At 11:37 09/06/01, Wu Fengguang wrote:
>On Wed, May 27, 2009 at 11:06:37AM +0800, Hisashi Hifumi wrote:
>> 
>> At 11:57 09/05/27, Wu Fengguang wrote:
>> >On Wed, May 27, 2009 at 10:47:47AM +0800, Hisashi Hifumi wrote:
>> >> 
>> >> At 11:36 09/05/27, Wu Fengguang wrote:
>> >> >On Wed, May 27, 2009 at 10:21:53AM +0800, Hisashi Hifumi wrote:
>> >> >>
>> >> >> At 11:09 09/05/27, Wu Fengguang wrote:
>> >> >> >On Wed, May 27, 2009 at 08:25:04AM +0800, Hisashi Hifumi wrote:
>> >> >> >>
>> >> >> >> At 08:42 09/05/27, Andrew Morton wrote:
>> >> >> >> >On Fri, 22 May 2009 10:33:23 +0800
>> >> >> >> >Wu Fengguang <fengguang.wu@xxxxxxxxx> wrote:
>> >> >> >> >
>> >> >> >> >> > I tested above patch, and I got same performance number.
>> >> >> >> >> > I wonder why if (PageUptodate(page)) check is there...
>> >> >> >> >>
>> >> >> >> >> Thanks!  This is an interesting micro timing behavior that
>> >> >> >> >> demands some research work.  The above check is to confirm if it's
>> >> >> >> >> the PageUptodate() case that makes the difference.
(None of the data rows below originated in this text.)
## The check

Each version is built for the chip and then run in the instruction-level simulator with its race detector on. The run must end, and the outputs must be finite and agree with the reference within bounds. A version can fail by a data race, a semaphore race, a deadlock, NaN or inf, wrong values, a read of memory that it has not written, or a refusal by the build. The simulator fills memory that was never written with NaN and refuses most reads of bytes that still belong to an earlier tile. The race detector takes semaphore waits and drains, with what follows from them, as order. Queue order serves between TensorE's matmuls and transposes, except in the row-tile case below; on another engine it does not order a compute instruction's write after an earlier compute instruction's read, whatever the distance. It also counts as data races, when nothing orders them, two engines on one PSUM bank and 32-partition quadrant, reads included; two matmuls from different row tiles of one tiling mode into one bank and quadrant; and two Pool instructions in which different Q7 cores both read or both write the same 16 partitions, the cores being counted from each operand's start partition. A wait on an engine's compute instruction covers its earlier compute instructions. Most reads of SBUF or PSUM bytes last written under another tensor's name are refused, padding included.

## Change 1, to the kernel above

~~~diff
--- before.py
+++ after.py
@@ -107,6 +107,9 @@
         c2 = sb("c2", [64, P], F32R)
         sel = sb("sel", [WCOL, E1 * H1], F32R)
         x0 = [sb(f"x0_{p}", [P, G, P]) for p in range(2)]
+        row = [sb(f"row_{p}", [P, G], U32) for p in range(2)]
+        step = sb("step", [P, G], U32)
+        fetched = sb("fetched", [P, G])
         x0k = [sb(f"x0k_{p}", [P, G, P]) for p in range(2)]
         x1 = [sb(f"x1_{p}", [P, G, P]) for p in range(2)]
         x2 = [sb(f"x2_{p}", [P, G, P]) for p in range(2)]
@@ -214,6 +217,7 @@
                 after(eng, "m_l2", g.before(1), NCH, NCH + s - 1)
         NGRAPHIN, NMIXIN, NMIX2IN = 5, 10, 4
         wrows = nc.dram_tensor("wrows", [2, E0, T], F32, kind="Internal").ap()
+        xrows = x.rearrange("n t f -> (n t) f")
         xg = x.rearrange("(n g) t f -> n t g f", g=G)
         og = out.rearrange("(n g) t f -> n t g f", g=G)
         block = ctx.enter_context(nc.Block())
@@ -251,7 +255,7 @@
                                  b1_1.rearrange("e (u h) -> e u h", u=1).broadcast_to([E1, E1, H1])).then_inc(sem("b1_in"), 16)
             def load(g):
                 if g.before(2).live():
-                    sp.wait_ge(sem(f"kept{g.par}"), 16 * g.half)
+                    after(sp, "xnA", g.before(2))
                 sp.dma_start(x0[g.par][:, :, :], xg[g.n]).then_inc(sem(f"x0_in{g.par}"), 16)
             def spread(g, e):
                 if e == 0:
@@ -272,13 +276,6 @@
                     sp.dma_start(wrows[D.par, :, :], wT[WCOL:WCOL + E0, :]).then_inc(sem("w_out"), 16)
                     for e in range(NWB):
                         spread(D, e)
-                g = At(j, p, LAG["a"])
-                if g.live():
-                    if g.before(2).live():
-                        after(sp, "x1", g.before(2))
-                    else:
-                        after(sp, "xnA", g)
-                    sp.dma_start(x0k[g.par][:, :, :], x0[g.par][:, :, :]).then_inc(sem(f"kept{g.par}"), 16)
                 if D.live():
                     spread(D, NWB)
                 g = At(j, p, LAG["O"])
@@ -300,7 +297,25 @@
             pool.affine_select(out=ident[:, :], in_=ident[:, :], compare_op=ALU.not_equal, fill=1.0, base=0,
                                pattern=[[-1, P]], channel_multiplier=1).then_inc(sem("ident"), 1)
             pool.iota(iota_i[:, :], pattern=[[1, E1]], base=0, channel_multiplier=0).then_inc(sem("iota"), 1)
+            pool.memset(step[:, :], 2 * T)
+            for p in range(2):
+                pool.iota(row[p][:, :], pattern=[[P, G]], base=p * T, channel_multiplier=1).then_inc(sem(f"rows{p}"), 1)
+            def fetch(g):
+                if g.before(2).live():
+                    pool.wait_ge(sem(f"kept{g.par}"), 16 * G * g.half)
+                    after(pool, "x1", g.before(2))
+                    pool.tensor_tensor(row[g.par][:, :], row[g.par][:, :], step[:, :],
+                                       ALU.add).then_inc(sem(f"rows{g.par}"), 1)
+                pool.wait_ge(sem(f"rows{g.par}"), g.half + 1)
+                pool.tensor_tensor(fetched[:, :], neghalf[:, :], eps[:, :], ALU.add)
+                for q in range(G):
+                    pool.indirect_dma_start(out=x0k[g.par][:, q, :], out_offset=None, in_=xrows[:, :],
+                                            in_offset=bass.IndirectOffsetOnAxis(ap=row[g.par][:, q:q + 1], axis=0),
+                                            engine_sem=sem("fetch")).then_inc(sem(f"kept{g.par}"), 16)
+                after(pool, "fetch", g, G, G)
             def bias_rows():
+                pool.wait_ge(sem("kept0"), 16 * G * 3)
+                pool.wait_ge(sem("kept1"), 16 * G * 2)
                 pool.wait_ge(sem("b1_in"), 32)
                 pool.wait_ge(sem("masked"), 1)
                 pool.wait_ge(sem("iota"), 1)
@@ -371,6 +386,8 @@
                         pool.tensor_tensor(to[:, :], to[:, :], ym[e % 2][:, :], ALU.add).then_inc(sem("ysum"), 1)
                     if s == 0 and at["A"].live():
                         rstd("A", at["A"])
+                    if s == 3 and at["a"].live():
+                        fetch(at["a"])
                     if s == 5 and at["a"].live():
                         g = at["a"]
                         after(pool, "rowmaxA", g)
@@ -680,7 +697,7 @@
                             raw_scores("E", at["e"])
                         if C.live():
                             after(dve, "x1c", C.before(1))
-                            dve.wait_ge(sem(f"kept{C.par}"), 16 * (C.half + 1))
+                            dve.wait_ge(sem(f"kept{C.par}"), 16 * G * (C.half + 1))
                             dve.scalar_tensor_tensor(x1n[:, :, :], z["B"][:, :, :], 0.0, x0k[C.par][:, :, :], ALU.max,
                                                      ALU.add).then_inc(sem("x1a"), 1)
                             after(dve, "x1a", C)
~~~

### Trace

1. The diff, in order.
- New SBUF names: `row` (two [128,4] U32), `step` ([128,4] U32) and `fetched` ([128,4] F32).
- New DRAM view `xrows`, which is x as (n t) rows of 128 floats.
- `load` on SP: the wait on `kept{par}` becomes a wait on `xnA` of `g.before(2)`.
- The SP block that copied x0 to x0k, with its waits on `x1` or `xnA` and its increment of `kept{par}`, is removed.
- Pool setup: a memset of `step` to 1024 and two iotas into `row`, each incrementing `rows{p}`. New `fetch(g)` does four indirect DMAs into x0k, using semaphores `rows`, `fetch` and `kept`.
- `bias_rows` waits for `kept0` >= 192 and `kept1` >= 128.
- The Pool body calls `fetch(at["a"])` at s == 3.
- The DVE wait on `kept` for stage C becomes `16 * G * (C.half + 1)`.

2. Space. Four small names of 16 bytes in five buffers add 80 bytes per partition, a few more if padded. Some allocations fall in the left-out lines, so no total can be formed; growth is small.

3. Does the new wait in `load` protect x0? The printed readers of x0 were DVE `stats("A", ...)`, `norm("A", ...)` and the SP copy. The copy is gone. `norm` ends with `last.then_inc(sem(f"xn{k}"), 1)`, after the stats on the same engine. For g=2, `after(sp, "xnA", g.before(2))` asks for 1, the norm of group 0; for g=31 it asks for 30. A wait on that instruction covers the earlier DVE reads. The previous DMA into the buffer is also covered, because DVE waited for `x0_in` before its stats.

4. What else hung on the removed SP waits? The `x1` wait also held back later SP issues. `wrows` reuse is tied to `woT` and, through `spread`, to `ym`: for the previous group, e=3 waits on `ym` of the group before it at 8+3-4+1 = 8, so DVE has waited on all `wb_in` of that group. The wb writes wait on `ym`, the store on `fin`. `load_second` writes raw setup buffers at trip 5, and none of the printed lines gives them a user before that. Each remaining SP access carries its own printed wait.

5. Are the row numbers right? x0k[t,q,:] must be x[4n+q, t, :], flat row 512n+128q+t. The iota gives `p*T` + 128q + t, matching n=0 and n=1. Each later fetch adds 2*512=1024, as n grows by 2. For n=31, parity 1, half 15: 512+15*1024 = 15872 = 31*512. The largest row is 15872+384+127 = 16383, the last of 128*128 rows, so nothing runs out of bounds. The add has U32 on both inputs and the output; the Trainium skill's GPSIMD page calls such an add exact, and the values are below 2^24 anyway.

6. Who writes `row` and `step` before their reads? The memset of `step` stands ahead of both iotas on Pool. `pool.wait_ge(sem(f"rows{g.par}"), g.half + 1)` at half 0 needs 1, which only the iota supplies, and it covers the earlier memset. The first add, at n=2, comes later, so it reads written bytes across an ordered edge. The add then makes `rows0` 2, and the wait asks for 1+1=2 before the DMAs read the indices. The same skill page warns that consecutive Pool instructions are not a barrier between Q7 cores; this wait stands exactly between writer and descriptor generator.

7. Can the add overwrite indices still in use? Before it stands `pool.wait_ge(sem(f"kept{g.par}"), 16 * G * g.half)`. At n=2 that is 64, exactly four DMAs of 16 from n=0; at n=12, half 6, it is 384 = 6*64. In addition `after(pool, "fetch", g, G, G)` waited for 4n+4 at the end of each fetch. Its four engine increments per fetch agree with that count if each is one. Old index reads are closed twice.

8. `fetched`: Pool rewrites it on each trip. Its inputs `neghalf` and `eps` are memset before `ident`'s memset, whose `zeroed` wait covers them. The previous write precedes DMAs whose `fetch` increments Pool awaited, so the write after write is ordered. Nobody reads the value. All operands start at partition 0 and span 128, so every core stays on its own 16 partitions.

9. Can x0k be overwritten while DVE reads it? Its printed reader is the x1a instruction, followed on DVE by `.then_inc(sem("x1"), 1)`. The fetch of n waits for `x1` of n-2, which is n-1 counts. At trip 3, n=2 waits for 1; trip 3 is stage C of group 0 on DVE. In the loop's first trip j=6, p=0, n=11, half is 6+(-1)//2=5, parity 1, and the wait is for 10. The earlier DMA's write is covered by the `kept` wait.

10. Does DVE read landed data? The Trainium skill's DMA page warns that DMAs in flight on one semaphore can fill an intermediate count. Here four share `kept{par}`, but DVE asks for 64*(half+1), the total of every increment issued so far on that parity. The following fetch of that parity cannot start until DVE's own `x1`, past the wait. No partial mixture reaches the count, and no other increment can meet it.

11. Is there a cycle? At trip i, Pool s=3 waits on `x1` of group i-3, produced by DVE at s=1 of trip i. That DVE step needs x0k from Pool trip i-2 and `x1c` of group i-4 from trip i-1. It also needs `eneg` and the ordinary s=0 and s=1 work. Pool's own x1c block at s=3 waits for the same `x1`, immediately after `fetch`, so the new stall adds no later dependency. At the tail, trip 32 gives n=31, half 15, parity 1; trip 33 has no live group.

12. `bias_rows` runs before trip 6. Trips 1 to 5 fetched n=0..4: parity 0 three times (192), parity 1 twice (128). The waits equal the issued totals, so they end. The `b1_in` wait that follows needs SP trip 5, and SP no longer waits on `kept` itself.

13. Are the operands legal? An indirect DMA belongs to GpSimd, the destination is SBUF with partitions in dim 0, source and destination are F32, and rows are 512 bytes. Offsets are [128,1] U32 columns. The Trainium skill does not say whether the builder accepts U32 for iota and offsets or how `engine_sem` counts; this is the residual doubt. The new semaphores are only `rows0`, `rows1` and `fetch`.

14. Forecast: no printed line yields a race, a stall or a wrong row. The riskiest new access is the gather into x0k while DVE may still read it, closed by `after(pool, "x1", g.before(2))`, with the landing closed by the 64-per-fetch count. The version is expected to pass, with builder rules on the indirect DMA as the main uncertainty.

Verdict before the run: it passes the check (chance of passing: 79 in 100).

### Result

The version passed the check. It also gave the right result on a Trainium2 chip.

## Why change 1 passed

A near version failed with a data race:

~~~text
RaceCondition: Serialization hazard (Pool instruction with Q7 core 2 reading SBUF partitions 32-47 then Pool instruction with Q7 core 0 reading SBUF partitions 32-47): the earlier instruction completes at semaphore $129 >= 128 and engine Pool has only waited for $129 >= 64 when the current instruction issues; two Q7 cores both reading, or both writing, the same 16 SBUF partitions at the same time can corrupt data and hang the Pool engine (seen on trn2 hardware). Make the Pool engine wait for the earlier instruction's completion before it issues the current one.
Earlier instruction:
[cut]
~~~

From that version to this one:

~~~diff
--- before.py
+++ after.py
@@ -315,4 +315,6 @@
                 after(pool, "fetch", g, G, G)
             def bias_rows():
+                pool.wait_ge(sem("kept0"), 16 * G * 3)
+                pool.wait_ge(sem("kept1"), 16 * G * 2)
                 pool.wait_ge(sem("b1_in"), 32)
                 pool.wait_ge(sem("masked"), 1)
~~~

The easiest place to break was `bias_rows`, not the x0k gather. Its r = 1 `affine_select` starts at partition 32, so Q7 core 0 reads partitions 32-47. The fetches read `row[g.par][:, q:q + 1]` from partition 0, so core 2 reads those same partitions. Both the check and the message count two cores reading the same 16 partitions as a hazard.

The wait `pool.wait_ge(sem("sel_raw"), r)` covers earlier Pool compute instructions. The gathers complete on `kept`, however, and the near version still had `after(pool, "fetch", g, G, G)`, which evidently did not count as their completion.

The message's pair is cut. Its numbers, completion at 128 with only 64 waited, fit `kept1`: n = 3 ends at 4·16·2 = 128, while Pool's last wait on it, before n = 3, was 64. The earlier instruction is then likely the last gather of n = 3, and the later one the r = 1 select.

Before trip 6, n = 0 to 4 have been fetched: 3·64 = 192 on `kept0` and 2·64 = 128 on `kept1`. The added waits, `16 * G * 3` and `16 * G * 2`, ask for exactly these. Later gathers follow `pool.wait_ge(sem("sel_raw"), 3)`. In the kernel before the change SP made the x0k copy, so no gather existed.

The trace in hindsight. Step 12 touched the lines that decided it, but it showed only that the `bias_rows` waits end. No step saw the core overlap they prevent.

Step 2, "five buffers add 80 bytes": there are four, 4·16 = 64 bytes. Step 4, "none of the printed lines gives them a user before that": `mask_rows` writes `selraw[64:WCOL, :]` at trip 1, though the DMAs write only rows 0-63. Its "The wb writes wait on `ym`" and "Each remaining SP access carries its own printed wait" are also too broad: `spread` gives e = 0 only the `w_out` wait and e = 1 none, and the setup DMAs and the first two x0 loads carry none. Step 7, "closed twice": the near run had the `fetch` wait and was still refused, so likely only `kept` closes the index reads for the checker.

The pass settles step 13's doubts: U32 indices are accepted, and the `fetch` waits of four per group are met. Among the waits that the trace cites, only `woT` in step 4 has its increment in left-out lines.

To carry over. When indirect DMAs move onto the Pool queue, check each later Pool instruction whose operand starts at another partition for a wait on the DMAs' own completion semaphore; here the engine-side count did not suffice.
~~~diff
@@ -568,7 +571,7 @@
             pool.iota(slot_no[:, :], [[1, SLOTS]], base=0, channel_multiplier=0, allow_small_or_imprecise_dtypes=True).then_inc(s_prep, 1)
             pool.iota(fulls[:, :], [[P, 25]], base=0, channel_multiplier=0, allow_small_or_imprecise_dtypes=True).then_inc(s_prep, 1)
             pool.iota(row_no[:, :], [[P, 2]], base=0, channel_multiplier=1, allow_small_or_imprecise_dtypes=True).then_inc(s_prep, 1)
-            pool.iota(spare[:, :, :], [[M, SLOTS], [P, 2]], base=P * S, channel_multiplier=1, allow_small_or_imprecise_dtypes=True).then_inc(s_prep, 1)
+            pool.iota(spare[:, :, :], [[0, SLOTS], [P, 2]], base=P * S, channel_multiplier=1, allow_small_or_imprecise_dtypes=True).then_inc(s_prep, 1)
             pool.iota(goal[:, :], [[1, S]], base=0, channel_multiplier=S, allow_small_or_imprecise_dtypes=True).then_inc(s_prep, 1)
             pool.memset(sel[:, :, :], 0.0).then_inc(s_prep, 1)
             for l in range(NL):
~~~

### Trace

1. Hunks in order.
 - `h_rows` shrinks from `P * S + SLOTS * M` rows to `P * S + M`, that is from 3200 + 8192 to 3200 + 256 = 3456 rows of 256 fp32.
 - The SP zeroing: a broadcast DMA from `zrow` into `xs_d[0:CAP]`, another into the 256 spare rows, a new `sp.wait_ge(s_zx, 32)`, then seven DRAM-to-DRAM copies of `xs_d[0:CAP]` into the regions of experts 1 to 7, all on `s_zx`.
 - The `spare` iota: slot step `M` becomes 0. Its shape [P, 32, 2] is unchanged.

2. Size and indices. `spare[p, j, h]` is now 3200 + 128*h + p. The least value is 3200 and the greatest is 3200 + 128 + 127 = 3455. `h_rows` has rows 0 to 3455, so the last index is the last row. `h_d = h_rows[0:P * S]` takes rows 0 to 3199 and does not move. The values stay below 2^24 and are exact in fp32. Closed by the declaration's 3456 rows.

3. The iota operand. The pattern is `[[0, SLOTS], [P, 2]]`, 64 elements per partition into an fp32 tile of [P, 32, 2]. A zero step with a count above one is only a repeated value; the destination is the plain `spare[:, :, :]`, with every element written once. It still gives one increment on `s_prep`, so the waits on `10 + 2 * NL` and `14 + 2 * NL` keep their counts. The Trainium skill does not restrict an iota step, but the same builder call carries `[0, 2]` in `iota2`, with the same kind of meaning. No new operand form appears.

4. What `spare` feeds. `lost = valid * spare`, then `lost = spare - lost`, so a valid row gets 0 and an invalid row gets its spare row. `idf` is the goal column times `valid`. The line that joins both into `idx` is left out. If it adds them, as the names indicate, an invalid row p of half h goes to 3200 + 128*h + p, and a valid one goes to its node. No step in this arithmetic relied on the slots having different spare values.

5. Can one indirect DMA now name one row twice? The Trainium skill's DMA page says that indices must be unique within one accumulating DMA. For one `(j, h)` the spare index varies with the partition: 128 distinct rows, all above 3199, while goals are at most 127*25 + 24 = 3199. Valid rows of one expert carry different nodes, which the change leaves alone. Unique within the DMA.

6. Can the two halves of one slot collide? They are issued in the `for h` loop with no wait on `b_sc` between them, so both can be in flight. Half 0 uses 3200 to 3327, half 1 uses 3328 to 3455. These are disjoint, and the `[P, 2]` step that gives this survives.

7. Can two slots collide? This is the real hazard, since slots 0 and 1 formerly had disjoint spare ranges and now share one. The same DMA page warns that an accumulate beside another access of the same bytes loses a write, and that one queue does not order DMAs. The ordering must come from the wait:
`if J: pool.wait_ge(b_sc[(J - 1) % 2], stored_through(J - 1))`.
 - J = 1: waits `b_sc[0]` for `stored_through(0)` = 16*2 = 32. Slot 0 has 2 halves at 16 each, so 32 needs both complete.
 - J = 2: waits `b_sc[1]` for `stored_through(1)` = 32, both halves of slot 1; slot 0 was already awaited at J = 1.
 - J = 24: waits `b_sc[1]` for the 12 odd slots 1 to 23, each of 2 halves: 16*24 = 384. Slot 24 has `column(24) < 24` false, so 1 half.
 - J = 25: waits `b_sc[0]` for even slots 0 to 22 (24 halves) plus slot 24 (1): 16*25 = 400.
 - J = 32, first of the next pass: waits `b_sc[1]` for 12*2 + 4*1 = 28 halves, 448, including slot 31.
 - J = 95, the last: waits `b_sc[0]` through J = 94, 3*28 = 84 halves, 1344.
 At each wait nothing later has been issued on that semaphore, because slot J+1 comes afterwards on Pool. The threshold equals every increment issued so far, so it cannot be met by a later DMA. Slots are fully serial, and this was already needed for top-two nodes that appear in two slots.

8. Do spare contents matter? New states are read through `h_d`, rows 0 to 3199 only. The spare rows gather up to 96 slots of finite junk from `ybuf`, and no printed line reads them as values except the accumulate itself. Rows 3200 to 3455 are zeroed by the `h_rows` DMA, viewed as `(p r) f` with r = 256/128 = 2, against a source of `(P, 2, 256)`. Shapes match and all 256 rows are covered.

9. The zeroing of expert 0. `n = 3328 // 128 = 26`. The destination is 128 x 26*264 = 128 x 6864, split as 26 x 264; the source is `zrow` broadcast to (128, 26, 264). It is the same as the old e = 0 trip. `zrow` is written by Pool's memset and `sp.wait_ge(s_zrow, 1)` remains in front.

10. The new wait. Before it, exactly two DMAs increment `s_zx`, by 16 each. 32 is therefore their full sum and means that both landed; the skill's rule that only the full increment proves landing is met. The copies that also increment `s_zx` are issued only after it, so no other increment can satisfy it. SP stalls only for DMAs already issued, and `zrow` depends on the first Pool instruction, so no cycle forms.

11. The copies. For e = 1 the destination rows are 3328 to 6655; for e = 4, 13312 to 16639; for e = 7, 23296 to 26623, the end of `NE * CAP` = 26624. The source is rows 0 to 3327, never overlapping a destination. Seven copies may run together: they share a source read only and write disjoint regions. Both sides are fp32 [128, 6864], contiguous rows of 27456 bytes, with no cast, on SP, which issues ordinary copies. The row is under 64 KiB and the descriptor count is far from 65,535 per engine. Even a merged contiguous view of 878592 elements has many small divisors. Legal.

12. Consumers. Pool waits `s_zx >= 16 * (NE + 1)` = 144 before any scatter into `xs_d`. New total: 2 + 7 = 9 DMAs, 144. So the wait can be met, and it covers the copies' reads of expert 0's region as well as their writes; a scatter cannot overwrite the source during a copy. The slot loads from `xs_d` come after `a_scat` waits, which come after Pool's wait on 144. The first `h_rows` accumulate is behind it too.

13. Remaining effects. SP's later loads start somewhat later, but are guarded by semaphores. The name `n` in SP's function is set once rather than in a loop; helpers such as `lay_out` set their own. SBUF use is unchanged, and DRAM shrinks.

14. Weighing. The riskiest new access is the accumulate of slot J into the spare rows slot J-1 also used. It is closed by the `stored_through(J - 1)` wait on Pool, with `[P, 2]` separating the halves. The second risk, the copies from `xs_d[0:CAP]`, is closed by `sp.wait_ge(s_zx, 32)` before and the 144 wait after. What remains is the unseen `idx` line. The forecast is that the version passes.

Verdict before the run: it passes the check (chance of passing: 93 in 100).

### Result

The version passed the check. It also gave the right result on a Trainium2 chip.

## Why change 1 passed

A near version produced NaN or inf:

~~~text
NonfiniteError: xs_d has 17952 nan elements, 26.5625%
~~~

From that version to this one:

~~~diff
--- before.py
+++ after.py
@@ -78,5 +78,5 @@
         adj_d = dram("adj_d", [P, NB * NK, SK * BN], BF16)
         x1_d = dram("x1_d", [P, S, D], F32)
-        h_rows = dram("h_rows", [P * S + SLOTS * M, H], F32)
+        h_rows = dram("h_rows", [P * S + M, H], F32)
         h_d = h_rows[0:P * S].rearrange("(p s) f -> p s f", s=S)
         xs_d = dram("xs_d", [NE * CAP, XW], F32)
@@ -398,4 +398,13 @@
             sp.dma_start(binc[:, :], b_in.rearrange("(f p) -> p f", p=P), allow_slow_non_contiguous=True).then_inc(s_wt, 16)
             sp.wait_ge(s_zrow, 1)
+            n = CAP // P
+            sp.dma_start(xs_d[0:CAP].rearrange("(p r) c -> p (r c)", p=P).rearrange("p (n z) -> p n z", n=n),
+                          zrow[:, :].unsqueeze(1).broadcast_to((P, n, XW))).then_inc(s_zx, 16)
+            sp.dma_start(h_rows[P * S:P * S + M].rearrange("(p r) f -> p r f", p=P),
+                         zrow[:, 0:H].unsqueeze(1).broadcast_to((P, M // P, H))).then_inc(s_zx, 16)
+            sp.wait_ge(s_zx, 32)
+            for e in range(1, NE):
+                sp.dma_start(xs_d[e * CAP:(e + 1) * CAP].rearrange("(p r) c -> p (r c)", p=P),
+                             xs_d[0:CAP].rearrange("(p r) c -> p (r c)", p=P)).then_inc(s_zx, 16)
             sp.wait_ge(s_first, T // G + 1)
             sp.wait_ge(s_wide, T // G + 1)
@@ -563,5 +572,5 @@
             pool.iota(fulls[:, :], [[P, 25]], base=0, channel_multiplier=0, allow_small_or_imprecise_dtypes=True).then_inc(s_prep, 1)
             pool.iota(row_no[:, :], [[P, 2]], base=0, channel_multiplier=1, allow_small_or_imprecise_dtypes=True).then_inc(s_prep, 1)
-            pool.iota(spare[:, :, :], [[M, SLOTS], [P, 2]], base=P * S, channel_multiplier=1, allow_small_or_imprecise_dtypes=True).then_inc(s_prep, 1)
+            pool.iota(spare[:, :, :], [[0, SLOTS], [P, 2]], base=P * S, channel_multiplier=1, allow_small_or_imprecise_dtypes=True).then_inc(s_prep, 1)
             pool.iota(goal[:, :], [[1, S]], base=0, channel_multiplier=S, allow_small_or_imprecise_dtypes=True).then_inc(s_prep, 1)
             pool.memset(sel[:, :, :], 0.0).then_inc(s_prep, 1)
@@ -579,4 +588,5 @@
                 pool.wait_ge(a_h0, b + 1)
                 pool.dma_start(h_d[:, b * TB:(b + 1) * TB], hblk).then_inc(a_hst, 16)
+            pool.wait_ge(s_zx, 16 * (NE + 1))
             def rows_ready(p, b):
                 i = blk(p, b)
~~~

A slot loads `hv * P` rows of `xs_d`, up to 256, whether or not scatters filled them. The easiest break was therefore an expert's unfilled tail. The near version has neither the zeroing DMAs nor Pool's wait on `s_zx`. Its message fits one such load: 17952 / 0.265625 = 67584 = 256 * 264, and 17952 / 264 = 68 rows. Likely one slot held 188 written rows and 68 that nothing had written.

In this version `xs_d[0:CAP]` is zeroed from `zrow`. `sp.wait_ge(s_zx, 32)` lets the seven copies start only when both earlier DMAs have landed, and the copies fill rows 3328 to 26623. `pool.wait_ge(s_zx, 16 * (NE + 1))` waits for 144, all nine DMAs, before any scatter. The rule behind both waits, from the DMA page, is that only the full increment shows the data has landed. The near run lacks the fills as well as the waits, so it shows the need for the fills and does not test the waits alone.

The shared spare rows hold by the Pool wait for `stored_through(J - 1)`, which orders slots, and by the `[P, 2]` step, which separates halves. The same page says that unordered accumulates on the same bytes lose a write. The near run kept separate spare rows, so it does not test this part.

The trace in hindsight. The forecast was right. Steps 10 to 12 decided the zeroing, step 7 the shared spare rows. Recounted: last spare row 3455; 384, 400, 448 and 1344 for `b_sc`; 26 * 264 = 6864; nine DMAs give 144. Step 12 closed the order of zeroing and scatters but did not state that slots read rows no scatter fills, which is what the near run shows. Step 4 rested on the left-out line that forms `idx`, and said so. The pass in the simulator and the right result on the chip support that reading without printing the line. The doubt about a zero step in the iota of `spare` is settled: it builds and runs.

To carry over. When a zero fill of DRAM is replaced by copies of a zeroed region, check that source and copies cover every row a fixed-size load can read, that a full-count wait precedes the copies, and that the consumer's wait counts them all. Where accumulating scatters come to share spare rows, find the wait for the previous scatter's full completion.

So why that case
>> >> >> >> >> happens so frequently so as to impact the performance? Will it also
>> >> >> >> >> happen in NFS?
>> >> >> >> >>
>> >> >> >> >> The problem is readahead IO pipeline is not running smoothly, 
>which is
>> >> >> >> >> undesirable and not well understood for now.
>> >> >> >> >
>> >> >> >> >The patch causes a remarkably large performance increase.  A 9%
>> >> >> >> >reduction in time for a linear read? I'd be surprised if the workload
>> >> >> >>
>> >> >> >> Hi Andrew.
>> >> >> >> Yes, I tested this with dd.
>> >> >> >>
>> >> >> >> >even consumed 9% of a CPU, so where on earth has the kernel gone to?
>> >> >> >> >
>> >> >> >> >Have you been able to reproduce this in your testing?
>> >> >> >>
>> >> >> >> Yes, this test on my environment is reproducible.
>> >> >> >
>> >> >> >Hisashi, does your environment have some special configurations?
>> >> >>
>> >> >> Hi.
>> >> >> My testing environment is as follows:
>> >> >> Hardware: HP DL580
>> >> >> CPU:Xeon 3.2GHz *4 HT enabled
>> >> >> Memory:8GB
>> >> >> Storage: Dothill SANNet2 FC (7Disks RAID-0 Array)
>> >> >
>> >> >This is a big hardware RAID. What's the readahead size?
>> >> >
>> >> >The numbers look too small for a 7 disk RAID:
>> >> >
>> >> >        > #dd if=testdir/testfile of=/dev/null bs=16384
>> >> >        >
>> >> >        > -2.6.30-rc6
>> >> >        > 1048576+0 records in
>> >> >        > 1048576+0 records out
>> >> >        > 17179869184 bytes (17 GB) copied, 224.182 seconds, 76.6 MB/s
>> >> >        >
>> >> >        > -2.6.30-rc6-patched
>> >> >        > 1048576+0 records in
>> >> >        > 1048576+0 records out
>> >> >        > 17179869184 bytes (17 GB) copied, 206.465 seconds, 83.2 MB/s
>> >> >
>> >> >I'd suggest you to configure the array properly before coming back to
>> >> >measuring the impact of this patch.
>> >> 
>> >> 
>> >> I created 16GB file to this disk array, and mounted to testdir, dd to 
>> >this directory.
>> >
>> >I mean, you should get >300MB/s throughput with 7 disks, and you
>> >should seek ways to achieve that before testing out this patch :-)
>> 
>> Throughput number of storage array is very from one product to another.
>> On my hardware environment I think this number is valid and
>> my patch is effective.
>
>What's your readahead size? Is it large enough to cover the stripe width?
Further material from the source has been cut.